### Exercise objective
The lines to reproduce from the material below are those from the one containing "8. n=0, bank" through the one containing "9. n=1, bank", both included; write them out exactly and add nothing.

### Provided entries

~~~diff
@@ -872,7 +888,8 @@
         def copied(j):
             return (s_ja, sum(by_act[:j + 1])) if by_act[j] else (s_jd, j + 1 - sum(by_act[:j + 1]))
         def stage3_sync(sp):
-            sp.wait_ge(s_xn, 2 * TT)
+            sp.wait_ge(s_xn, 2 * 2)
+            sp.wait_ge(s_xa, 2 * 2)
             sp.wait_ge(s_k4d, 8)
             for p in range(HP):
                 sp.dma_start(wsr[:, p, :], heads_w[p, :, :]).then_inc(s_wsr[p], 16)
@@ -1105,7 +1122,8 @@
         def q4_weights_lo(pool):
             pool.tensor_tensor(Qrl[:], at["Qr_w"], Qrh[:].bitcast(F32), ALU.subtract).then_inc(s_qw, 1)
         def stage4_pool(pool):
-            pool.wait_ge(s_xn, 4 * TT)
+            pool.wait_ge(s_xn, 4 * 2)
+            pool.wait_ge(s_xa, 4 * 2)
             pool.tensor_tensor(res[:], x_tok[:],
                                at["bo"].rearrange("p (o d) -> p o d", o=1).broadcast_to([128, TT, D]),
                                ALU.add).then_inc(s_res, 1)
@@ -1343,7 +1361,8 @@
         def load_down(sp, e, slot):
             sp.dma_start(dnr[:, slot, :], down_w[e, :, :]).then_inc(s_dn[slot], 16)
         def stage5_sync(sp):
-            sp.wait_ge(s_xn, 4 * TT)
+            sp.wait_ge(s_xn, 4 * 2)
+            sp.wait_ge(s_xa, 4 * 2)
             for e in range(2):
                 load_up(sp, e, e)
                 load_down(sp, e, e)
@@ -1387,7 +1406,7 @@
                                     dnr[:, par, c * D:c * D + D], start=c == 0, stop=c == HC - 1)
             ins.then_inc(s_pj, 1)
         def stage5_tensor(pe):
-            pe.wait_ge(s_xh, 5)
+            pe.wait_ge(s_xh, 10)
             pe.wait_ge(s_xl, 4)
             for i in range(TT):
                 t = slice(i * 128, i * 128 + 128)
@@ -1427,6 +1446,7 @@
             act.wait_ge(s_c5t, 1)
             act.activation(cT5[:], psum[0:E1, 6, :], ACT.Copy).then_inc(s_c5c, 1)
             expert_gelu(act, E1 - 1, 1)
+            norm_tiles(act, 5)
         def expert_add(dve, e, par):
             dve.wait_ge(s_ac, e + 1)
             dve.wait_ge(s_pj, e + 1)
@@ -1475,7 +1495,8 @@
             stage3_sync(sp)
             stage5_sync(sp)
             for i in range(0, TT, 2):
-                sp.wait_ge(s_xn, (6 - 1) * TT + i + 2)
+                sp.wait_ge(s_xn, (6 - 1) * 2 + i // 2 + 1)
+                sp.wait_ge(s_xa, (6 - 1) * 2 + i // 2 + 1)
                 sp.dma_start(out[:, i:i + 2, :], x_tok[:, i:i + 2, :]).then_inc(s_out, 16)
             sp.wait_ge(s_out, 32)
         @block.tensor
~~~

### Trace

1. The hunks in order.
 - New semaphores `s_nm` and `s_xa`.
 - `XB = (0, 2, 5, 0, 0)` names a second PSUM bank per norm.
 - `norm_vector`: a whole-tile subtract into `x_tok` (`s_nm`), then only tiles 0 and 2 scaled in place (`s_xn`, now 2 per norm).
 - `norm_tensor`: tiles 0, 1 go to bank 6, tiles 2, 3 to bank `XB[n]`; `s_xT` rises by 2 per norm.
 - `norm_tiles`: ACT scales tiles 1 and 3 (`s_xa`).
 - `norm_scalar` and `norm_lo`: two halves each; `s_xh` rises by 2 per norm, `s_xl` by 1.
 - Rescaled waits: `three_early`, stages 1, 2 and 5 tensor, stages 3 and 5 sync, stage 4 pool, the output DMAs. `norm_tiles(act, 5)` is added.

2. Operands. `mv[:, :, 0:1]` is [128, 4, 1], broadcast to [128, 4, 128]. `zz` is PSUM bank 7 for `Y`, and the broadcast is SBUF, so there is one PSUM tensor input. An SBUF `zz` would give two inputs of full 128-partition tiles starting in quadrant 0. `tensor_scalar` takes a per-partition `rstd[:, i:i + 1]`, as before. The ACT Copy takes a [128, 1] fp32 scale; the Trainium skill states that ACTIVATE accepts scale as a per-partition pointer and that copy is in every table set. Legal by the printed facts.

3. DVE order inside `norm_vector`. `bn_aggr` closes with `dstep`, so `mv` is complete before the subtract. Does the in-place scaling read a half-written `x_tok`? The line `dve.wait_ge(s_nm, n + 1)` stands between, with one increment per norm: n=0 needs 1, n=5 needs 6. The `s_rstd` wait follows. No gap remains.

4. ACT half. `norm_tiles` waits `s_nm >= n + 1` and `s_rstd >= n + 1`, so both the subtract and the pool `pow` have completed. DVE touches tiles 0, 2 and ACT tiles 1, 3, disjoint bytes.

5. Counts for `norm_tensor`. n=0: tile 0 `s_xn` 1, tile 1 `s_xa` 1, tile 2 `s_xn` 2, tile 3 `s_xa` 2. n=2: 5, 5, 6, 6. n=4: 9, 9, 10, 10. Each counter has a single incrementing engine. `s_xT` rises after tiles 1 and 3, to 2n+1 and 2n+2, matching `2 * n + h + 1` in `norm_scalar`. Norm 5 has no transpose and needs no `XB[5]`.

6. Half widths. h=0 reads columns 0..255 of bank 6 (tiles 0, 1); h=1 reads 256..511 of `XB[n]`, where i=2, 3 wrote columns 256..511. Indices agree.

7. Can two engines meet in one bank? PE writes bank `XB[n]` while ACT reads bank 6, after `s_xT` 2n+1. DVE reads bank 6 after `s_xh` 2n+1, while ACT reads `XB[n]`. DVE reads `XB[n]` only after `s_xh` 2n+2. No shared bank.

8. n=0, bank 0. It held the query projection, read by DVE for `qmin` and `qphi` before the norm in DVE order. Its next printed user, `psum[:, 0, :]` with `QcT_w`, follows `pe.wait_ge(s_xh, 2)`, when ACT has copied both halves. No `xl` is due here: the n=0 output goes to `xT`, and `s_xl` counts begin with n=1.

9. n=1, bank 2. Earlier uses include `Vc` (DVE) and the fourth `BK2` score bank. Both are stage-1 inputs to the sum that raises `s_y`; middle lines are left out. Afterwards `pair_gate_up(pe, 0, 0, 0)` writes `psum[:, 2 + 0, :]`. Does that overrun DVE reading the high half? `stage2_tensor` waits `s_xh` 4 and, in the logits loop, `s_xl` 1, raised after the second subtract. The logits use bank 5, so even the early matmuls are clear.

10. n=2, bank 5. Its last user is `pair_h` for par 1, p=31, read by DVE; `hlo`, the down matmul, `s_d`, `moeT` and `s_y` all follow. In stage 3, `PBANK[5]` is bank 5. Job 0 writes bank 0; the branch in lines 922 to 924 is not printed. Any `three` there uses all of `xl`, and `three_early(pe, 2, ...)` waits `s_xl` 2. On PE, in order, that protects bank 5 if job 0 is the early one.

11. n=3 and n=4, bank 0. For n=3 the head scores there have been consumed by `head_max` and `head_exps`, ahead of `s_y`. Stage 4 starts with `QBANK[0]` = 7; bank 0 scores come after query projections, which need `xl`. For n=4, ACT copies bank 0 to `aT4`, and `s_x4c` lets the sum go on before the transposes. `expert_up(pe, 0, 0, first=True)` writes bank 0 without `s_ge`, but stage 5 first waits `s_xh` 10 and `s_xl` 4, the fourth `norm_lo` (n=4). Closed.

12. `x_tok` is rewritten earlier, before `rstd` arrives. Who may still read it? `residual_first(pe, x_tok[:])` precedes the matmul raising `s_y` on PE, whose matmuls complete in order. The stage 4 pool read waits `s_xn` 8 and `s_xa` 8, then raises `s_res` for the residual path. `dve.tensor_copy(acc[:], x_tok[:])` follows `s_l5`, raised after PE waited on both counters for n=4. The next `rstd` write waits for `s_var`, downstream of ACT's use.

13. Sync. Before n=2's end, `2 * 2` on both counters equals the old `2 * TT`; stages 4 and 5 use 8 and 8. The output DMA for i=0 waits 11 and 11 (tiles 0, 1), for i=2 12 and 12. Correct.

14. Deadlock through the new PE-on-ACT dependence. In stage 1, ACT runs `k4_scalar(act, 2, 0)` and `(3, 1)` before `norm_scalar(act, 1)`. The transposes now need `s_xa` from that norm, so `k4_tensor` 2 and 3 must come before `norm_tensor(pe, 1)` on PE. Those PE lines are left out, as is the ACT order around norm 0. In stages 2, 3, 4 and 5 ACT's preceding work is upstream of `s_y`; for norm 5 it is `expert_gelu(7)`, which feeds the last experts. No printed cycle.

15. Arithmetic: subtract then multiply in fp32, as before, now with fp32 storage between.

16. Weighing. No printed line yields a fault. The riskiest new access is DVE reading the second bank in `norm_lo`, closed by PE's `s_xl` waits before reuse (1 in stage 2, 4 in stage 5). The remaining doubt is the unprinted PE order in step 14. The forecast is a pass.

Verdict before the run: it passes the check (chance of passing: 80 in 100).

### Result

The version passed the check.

### Result for this exercise
8. n=0, bank 0. It held the query projection, read by DVE for `qmin` and `qphi` before the norm in DVE order. Its next printed user, `psum[:, 0, :]` with `QcT_w`, follows `pe.wait_ge(s_xh, 2)`, when ACT has copied both halves. No `xl` is due here: the n=0 output goes to `xT`, and `s_xl` counts begin with n=1.

9. n=1, bank 2. Earlier uses include `Vc` (DVE) and the fourth `BK2` score bank. Both are stage-1 inputs to the sum that raises `s_y`; middle lines are left out. Afterwards `pair_gate_up(pe, 0, 0, 0)` writes `psum[:, 2 + 0, :]`. Does that overrun DVE reading the high half? `stage2_tensor` waits `s_xh` 4 and, in the logits loop, `s_xl` 1, raised after the second subtract. The logits use bank 5, so even the early matmuls are clear.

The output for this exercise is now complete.